WHAT IS EXPECTED — The full set of entries below should be transcribed exactly.

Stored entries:
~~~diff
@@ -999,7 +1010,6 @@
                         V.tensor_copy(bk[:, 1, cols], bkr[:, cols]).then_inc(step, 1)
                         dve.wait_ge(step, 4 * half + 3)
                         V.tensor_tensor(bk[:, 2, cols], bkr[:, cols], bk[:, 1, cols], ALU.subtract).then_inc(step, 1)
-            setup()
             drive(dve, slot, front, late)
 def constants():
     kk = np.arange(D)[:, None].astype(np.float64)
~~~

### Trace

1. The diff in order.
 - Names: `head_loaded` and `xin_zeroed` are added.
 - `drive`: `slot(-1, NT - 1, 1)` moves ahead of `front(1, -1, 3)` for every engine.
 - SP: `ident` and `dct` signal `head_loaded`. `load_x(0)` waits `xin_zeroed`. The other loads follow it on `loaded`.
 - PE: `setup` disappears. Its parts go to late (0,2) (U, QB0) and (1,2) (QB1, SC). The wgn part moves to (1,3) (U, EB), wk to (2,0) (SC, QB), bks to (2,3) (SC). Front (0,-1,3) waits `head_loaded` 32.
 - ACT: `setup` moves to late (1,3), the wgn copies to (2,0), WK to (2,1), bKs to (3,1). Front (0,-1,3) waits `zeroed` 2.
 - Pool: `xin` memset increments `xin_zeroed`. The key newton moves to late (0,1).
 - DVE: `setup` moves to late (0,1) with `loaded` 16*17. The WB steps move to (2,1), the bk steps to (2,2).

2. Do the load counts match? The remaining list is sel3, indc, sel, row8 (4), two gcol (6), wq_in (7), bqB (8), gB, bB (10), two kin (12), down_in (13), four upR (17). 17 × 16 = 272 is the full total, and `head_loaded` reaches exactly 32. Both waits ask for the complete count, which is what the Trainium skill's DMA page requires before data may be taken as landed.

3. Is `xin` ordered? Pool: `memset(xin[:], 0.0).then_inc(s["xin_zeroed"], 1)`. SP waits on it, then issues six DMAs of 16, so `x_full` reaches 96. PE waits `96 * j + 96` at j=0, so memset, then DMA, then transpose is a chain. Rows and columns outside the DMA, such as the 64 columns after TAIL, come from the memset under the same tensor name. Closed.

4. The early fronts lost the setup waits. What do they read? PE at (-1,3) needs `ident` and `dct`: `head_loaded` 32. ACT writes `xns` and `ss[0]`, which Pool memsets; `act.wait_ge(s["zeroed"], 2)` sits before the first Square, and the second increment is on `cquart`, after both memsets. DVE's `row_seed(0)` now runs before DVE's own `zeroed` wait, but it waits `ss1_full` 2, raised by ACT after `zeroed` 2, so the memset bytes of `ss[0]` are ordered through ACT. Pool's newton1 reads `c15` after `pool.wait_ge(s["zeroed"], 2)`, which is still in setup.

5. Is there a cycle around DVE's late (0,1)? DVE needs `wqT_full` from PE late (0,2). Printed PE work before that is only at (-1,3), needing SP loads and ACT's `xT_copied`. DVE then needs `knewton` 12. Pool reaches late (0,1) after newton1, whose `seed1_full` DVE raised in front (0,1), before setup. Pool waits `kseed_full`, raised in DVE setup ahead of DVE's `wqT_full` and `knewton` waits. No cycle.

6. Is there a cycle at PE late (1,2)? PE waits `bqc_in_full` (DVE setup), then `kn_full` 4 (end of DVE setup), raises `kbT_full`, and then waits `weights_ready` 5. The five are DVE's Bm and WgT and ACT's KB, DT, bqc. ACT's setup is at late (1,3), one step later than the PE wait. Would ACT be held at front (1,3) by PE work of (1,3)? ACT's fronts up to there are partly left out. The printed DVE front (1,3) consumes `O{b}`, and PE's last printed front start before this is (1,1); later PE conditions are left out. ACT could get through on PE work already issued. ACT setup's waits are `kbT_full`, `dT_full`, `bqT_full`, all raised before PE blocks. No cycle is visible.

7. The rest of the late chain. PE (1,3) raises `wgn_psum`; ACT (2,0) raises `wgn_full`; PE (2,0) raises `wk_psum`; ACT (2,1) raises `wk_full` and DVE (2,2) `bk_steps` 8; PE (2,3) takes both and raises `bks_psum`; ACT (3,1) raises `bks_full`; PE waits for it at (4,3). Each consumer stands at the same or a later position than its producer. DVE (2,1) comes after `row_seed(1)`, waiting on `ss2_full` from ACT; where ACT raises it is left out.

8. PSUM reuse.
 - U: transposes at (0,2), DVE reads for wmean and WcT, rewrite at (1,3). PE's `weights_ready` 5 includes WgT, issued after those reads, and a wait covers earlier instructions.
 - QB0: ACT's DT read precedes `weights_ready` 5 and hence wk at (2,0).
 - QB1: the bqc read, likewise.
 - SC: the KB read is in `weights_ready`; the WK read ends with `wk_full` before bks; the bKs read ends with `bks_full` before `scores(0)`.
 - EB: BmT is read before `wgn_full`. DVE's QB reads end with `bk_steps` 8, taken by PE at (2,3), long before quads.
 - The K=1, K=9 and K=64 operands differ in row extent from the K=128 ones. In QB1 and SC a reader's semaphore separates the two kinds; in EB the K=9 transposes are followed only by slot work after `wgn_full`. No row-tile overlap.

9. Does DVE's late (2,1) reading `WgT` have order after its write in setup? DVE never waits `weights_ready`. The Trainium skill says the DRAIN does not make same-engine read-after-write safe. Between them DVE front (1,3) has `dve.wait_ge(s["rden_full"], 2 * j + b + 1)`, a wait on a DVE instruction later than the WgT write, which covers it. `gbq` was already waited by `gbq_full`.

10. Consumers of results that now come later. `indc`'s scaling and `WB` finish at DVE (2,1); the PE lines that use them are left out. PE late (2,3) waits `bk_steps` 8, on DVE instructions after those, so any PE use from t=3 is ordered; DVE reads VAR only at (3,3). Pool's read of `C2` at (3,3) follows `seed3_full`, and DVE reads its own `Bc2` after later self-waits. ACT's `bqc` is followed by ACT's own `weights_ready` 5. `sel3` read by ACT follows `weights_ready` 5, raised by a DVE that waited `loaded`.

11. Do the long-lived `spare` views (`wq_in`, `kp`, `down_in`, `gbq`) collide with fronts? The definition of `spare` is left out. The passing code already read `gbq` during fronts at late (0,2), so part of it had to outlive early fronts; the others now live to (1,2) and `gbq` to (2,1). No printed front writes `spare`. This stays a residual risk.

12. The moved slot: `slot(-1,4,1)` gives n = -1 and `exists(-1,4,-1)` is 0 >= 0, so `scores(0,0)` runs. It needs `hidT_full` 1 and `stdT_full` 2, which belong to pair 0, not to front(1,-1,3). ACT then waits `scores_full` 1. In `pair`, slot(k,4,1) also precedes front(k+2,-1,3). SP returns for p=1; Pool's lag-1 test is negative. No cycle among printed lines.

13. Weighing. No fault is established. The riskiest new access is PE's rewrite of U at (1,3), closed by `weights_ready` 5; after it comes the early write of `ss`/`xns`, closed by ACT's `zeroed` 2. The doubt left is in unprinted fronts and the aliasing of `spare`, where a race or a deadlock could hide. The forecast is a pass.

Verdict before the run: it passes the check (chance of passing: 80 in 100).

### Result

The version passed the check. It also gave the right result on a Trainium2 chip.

PROBLEM SOLUTION —
~~~diff
@@ -999,7 +1010,6 @@
                         V.tensor_copy(bk[:, 1, cols], bkr[:, cols]).then_inc(step, 1)
                         dve.wait_ge(step, 4 * half + 3)
                         V.tensor_tensor(bk[:, 2, cols], bkr[:, cols], bk[:, 1, cols], ALU.subtract).then_inc(step, 1)
-            setup()
             drive(dve, slot, front, late)
 def constants():
     kk = np.arange(D)[:, None].astype(np.float64)
~~~

### Trace

1. The diff in order.
 - Names: `head_loaded` and `xin_zeroed` are added.
 - `drive`: `slot(-1, NT - 1, 1)` moves ahead of `front(1, -1, 3)` for every engine.
 - SP: `ident` and `dct` signal `head_loaded`. `load_x(0)` waits `xin_zeroed`. The other loads follow it on `loaded`.
 - PE: `setup` disappears. Its parts go to late (0,2) (U, QB0) and (1,2) (QB1, SC). The wgn part moves to (1,3) (U, EB), wk to (2,0) (SC, QB), bks to (2,3) (SC). Front (0,-1,3) waits `head_loaded` 32.
 - ACT: `setup` moves to late (1,3), the wgn copies to (2,0), WK to (2,1), bKs to (3,1). Front (0,-1,3) waits `zeroed` 2.
 - Pool: `xin` memset increments `xin_zeroed`. The key newton moves to late (0,1).
 - DVE: `setup` moves to late (0,1) with `loaded` 16*17. The WB steps move to (2,1), the bk steps to (2,2).

2. Do the load counts match? The remaining list is sel3, indc, sel, row8 (4), two gcol (6), wq_in (7), bqB (8), gB, bB (10), two kin (12), down_in (13), four upR (17). 17 × 16 = 272 is the full total, and `head_loaded` reaches exactly 32. Both waits ask for the complete count, which is what the Trainium skill's DMA page requires before data may be taken as landed.

3. Is `xin` ordered? Pool: `memset(xin[:], 0.0).then_inc(s["xin_zeroed"], 1)`. SP waits on it, then issues six DMAs of 16, so `x_full` reaches 96. PE waits `96 * j + 96` at j=0, so memset, then DMA, then transpose is a chain. Rows and columns outside the DMA, such as the 64 columns after TAIL, come from the memset under the same tensor name. Closed.

4. The early fronts lost the setup waits. What do they read? PE at (-1,3) needs `ident` and `dct`: `head_loaded` 32. ACT writes `xns` and `ss[0]`, which Pool memsets; `act.wait_ge(s["zeroed"], 2)` sits before the first Square, and the second increment is on `cquart`, after both memsets. DVE's `row_seed(0)` now runs before DVE's own `zeroed` wait, but it waits `ss1_full` 2, raised by ACT after `zeroed` 2, so the memset bytes of `ss[0]` are ordered through ACT. Pool's newton1 reads `c15` after `pool.wait_ge(s["zeroed"], 2)`, which is still in setup.

5. Is there a cycle around DVE's late (0,1)? DVE needs `wqT_full` from PE late (0,2). Printed PE work before that is only at (-1,3), needing SP loads and ACT's `xT_copied`. DVE then needs `knewton` 12. Pool reaches late (0,1) after newton1, whose `seed1_full` DVE raised in front (0,1), before setup. Pool waits `kseed_full`, raised in DVE setup ahead of DVE's `wqT_full` and `knewton` waits. No cycle.

6. Is there a cycle at PE late (1,2)? PE waits `bqc_in_full` (DVE setup), then `kn_full` 4 (end of DVE setup), raises `kbT_full`, and then waits `weights_ready` 5. The five are DVE's Bm and WgT and ACT's KB, DT, bqc. ACT's setup is at late (1,3), one step later than the PE wait. Would ACT be held at front (1,3) by PE work of (1,3)? ACT's fronts up to there are partly left out. The printed DVE front (1,3) consumes `O{b}`, and PE's last printed front start before this is (1,1); later PE conditions are left out. ACT could get through on PE work already issued. ACT setup's waits are `kbT_full`, `dT_full`, `bqT_full`, all raised before PE blocks. No cycle is visible.

7. The rest of the late chain. PE (1,3) raises `wgn_psum`; ACT (2,0) raises `wgn_full`; PE (2,0) raises `wk_psum`; ACT (2,1) raises `wk_full` and DVE (2,2) `bk_steps` 8; PE (2,3) takes both and raises `bks_psum`; ACT (3,1) raises `bks_full`; PE waits for it at (4,3). Each consumer stands at the same or a later position than its producer. DVE (2,1) comes after `row_seed(1)`, waiting on `ss2_full` from ACT; where ACT raises it is left out.

8. PSUM reuse.
 - U: transposes at (0,2), DVE reads for wmean and WcT, rewrite at (1,3). PE's `weights_ready` 5 includes WgT, issued after those reads, and a wait covers earlier instructions.
 - QB0: ACT's DT read precedes `weights_ready` 5 and hence wk at (2,0).
 - QB1: the bqc read, likewise.
 - SC: the KB read is in `weights_ready`; the WK read ends with `wk_full` before bks; the bKs read ends with `bks_full` before `scores(0)`.
 - EB: BmT is read before `wgn_full`. DVE's QB reads end with `bk_steps` 8, taken by PE at (2,3), long before quads.
 - The K=1, K=9 and K=64 operands differ in row extent from the K=128 ones. In QB1 and SC a reader's semaphore separates the two kinds; in EB the K=9 transposes are followed only by slot work after `wgn_full`. No row-tile overlap.

9. Does DVE's late (2,1) reading `WgT` have order after its write in setup? DVE never waits `weights_ready`. The Trainium skill says the DRAIN does not make same-engine read-after-write safe. Between them DVE front (1,3) has `dve.wait_ge(s["rden_full"], 2 * j + b + 1)`, a wait on a DVE instruction later than the WgT write, which covers it. `gbq` was already waited by `gbq_full`.

10. Consumers of results that now come later. `indc`'s scaling and `WB` finish at DVE (2,1); the PE lines that use them are left out. PE late (2,3) waits `bk_steps` 8, on DVE instructions after those, so any PE use from t=3 is ordered; DVE reads VAR only at (3,3). Pool's read of `C2` at (3,3) follows `seed3_full`, and DVE reads its own `Bc2` after later self-waits. ACT's `bqc` is followed by ACT's own `weights_ready` 5. `sel3` read by ACT follows `weights_ready` 5, raised by a DVE that waited `loaded`.

11. Do the long-lived `spare` views (`wq_in`, `kp`, `down_in`, `gbq`) collide with fronts? The definition of `spare` is left out. The passing code already read `gbq` during fronts at late (0,2), so part of it had to outlive early fronts; the others now live to (1,2) and `gbq` to (2,1). No printed front writes `spare`. This stays a residual risk.

12. The moved slot: `slot(-1,4,1)` gives n = -1 and `exists(-1,4,-1)` is 0 >= 0, so `scores(0,0)` runs. It needs `hidT_full` 1 and `stdT_full` 2, which belong to pair 0, not to front(1,-1,3). ACT then waits `scores_full` 1. In `pair`, slot(k,4,1) also precedes front(k+2,-1,3). SP returns for p=1; Pool's lag-1 test is negative. No cycle among printed lines.

13. Weighing. No fault is established. The riskiest new access is PE's rewrite of U at (1,3), closed by `weights_ready` 5; after it comes the early write of `ss`/`xns`, closed by ACT's `zeroed` 2. The doubt left is in unprinted fronts and the aliasing of `spare`, where a race or a deadlock could hide. The forecast is a pass.

Verdict before the run: it passes the check (chance of passing: 80 in 100).

### Result

The version passed the check. It also gave the right result on a Trainium2 chip.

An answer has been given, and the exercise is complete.